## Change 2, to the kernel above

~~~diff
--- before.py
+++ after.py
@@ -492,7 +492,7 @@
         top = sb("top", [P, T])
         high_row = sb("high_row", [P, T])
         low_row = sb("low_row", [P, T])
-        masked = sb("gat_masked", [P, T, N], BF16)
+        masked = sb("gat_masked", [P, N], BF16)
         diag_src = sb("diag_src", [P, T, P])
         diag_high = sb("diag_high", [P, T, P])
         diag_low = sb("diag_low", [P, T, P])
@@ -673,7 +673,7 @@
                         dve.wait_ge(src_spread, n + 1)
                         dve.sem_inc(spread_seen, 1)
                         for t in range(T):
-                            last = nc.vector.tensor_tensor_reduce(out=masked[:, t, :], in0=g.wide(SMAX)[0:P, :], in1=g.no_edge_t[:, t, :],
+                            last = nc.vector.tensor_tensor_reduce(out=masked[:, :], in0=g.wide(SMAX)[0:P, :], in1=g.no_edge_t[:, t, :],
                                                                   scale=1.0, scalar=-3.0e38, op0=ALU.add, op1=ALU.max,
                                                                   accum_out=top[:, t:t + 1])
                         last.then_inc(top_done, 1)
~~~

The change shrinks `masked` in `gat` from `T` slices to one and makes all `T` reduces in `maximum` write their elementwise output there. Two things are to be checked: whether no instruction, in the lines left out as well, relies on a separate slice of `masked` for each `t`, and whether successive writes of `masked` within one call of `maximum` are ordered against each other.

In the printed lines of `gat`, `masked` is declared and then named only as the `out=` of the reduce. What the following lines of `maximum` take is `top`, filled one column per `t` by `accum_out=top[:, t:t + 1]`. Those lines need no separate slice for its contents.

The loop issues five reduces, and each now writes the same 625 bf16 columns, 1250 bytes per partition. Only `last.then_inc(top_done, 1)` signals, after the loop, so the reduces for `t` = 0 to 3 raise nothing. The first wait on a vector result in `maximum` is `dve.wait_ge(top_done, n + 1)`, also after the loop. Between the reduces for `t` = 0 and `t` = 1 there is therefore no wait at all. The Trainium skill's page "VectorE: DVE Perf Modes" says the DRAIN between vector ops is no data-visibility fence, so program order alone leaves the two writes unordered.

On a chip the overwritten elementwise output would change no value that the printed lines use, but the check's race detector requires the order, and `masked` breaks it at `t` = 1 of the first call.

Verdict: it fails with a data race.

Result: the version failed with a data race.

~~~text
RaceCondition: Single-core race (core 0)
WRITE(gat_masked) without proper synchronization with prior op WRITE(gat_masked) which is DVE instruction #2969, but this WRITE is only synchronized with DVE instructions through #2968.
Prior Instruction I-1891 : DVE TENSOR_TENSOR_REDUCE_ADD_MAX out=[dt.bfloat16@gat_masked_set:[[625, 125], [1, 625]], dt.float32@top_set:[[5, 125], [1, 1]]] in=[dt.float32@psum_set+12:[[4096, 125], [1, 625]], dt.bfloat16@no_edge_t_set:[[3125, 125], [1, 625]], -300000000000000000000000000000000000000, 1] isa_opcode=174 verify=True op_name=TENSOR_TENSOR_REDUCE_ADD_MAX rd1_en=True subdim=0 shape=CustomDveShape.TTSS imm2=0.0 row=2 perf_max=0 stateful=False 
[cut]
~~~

### Exercise objective
After locating the line with "RaceCondition: Single-core race (core 0)", output that line and every later one exactly, through the end of the entries above.

### Your response
RaceCondition: Single-core race (core 0)
WRITE(gat_masked) without proper synchronization with prior op WRITE(gat_masked) which is DVE instruction #2969, but this WRITE is only synchronized with DVE instructions through #2968.
Prior Instruction I-1891 : DVE TENSOR_TENSOR_REDUCE_ADD_MAX out=[dt.bfloat16@gat_masked_set:[[625, 125], [1, 625]], dt.float32@top_set:[[5, 125], [1, 1]]] in=[dt.float32@psum_set+12:[[4096, 125], [1, 625]], dt.bfloat16@no_edge_t_set:[[3125, 125], [1, 625]], -300000000000000000000000000000000000000, 1] isa_opcode=174 verify=True op_name=TENSOR_TENSOR_REDUCE_ADD_MAX rd1_en=True subdim=0 shape=CustomDveShape.TTSS imm2=0.0 row=2 perf_max=0 stateful=False 
[cut]
~~~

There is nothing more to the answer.